(Dataset records)
......

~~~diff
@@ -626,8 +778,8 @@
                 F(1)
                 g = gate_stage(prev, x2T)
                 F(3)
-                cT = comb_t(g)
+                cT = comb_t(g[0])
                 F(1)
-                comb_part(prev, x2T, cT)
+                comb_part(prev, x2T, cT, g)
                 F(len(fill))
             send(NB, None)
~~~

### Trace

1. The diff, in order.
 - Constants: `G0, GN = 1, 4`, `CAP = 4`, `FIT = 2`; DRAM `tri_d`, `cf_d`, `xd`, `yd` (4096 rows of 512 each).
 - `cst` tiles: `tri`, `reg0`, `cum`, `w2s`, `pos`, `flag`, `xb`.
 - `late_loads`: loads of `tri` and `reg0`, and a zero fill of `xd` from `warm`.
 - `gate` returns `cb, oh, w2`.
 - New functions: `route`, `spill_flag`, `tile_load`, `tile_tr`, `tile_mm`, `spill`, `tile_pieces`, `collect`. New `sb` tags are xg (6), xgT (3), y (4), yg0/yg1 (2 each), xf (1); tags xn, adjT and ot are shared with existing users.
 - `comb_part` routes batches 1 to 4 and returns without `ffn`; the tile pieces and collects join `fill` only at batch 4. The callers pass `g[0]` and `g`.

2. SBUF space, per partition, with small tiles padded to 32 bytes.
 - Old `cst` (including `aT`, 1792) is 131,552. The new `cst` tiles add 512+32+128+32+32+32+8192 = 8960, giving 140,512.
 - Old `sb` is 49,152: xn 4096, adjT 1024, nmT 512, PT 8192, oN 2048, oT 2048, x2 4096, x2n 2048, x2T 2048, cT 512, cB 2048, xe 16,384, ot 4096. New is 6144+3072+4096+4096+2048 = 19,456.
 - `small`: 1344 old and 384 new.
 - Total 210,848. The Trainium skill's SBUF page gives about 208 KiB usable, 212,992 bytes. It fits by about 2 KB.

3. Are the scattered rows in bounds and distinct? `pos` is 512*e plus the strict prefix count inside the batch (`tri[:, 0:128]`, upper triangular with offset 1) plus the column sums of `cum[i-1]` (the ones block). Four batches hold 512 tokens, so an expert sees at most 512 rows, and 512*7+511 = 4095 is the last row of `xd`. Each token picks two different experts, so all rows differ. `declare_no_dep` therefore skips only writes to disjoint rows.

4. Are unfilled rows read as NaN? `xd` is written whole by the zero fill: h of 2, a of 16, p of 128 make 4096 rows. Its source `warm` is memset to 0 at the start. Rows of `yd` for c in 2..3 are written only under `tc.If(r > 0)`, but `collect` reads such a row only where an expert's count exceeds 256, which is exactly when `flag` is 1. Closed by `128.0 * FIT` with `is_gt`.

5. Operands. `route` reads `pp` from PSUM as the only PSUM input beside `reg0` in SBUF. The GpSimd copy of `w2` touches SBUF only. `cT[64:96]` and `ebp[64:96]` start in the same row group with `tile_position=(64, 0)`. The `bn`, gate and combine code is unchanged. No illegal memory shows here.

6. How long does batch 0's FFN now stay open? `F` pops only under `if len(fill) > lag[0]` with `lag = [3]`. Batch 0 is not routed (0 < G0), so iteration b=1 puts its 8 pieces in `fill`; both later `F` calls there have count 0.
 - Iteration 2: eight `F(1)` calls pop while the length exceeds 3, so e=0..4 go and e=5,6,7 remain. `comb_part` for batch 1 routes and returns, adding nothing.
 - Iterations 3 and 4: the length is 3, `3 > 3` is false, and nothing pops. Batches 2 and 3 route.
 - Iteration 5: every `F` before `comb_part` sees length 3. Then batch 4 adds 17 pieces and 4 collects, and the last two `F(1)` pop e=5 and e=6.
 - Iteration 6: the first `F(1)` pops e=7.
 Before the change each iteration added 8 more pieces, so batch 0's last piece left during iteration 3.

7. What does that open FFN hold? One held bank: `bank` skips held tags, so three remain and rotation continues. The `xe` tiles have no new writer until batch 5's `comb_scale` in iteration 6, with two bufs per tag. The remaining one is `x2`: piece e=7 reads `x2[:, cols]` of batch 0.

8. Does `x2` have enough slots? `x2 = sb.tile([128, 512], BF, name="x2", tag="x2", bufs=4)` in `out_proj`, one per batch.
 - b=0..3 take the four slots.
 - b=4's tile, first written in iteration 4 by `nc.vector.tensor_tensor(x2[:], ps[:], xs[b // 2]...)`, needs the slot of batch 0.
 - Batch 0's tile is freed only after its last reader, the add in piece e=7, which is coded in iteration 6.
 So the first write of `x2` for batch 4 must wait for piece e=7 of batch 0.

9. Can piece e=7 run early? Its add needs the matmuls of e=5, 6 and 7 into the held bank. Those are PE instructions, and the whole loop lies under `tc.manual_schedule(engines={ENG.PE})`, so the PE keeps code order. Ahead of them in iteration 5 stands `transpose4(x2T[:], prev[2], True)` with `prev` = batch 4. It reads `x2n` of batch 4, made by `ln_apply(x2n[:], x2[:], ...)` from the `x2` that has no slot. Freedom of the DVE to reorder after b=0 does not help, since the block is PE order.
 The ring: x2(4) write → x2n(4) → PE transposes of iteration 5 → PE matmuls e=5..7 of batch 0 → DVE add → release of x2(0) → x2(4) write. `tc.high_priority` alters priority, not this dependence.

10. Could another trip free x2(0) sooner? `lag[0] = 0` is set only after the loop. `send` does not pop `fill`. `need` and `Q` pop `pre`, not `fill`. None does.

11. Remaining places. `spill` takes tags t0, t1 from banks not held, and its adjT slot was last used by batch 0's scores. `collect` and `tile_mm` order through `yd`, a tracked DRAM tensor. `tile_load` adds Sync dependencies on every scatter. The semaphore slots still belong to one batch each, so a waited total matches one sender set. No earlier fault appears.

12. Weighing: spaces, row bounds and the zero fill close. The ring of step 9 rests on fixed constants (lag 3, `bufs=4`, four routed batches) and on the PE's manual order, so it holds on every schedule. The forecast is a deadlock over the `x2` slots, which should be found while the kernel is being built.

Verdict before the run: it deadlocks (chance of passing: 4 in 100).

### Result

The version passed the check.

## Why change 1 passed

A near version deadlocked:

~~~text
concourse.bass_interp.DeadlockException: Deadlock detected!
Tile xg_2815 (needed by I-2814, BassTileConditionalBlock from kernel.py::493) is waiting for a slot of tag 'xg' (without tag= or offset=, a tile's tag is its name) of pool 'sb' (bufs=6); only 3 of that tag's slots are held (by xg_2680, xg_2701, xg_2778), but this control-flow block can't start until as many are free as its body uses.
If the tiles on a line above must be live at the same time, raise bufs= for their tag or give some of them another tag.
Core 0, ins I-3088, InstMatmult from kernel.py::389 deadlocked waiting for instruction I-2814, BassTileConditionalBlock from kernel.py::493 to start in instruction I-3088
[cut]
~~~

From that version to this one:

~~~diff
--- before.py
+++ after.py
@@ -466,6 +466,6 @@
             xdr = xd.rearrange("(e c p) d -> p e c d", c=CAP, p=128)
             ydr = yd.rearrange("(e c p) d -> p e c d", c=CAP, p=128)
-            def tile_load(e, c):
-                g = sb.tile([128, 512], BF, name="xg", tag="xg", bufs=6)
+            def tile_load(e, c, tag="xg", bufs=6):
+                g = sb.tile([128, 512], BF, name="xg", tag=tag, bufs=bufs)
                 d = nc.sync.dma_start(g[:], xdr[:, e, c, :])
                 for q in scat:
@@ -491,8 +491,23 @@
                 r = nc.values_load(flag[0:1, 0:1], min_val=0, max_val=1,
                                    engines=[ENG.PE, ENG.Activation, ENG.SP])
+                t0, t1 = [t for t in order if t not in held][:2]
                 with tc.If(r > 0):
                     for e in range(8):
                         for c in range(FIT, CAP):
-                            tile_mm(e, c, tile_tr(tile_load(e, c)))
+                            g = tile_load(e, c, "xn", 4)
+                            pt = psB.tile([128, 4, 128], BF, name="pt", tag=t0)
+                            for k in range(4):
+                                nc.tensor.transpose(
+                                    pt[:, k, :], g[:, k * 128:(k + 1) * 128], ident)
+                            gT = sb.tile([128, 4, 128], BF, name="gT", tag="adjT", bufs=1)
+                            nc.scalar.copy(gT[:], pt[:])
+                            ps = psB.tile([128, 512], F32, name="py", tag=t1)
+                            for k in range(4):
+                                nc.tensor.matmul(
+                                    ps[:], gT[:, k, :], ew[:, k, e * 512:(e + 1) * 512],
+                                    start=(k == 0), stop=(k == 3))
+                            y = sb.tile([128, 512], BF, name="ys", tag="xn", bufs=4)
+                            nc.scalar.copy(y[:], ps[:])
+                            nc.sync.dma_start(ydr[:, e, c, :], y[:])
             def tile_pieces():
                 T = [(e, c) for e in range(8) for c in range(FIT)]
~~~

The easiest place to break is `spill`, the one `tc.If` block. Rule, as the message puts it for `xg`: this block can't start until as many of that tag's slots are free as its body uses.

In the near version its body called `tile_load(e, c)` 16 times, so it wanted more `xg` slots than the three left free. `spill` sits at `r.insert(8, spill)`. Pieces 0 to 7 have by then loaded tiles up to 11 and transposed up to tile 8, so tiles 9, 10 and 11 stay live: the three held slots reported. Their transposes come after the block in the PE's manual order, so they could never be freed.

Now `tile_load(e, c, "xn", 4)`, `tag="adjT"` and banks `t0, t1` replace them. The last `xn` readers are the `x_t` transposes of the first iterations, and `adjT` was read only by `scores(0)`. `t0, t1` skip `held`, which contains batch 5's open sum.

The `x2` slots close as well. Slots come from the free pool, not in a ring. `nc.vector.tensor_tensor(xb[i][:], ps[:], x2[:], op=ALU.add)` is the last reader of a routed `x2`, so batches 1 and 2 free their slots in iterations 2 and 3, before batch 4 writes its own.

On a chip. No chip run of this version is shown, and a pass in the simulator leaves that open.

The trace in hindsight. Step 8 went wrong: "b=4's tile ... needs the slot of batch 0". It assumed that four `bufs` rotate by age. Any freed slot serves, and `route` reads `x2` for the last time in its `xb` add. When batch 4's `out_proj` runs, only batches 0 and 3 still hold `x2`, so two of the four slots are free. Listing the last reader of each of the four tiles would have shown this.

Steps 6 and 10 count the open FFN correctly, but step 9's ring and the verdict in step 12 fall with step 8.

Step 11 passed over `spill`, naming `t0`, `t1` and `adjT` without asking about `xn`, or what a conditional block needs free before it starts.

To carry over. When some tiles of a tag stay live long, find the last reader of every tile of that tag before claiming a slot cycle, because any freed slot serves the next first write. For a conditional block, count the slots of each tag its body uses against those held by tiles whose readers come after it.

......

• [Required action] Find the line with "- Iteration 6: the" in the entries above. Retype it and each line after it, exactly, through the line with "10. Could another", and stop there.

• [Exercise output]
 - Iteration 6: the first `F(1)` pops e=7.
 Before the change each iteration added 8 more pieces, so batch 0's last piece left during iteration 3.

7. What does that open FFN hold? One held bank: `bank` skips held tags, so three remain and rotation continues. The `xe` tiles have no new writer until batch 5's `comb_scale` in iteration 6, with two bufs per tag. The remaining one is `x2`: piece e=7 reads `x2[:, cols]` of batch 0.

8. Does `x2` have enough slots? `x2 = sb.tile([128, 512], BF, name="x2", tag="x2", bufs=4)` in `out_proj`, one per batch.
 - b=0..3 take the four slots.
 - b=4's tile, first written in iteration 4 by `nc.vector.tensor_tensor(x2[:], ps[:], xs[b // 2]...)`, needs the slot of batch 0.
 - Batch 0's tile is freed only after its last reader, the add in piece e=7, which is coded in iteration 6.
 So the first write of `x2` for batch 4 must wait for piece e=7 of batch 0.

9. Can piece e=7 run early? Its add needs the matmuls of e=5, 6 and 7 into the held bank. Those are PE instructions, and the whole loop lies under `tc.manual_schedule(engines={ENG.PE})`, so the PE keeps code order. Ahead of them in iteration 5 stands `transpose4(x2T[:], prev[2], True)` with `prev` = batch 4. It reads `x2n` of batch 4, made by `ln_apply(x2n[:], x2[:], ...)` from the `x2` that has no slot. Freedom of the DVE to reorder after b=0 does not help, since the block is PE order.
 The ring: x2(4) write → x2n(4) → PE transposes of iteration 5 → PE matmuls e=5..7 of batch 0 → DVE add → release of x2(0) → x2(4) write. `tc.high_priority` alters priority, not this dependence.

10. Could another trip free x2(0) sooner? `lag[0] = 0` is set only after the loop. `send` does not pop `fill`. `need` and `Q` pop `pre`, not `fill`. None does.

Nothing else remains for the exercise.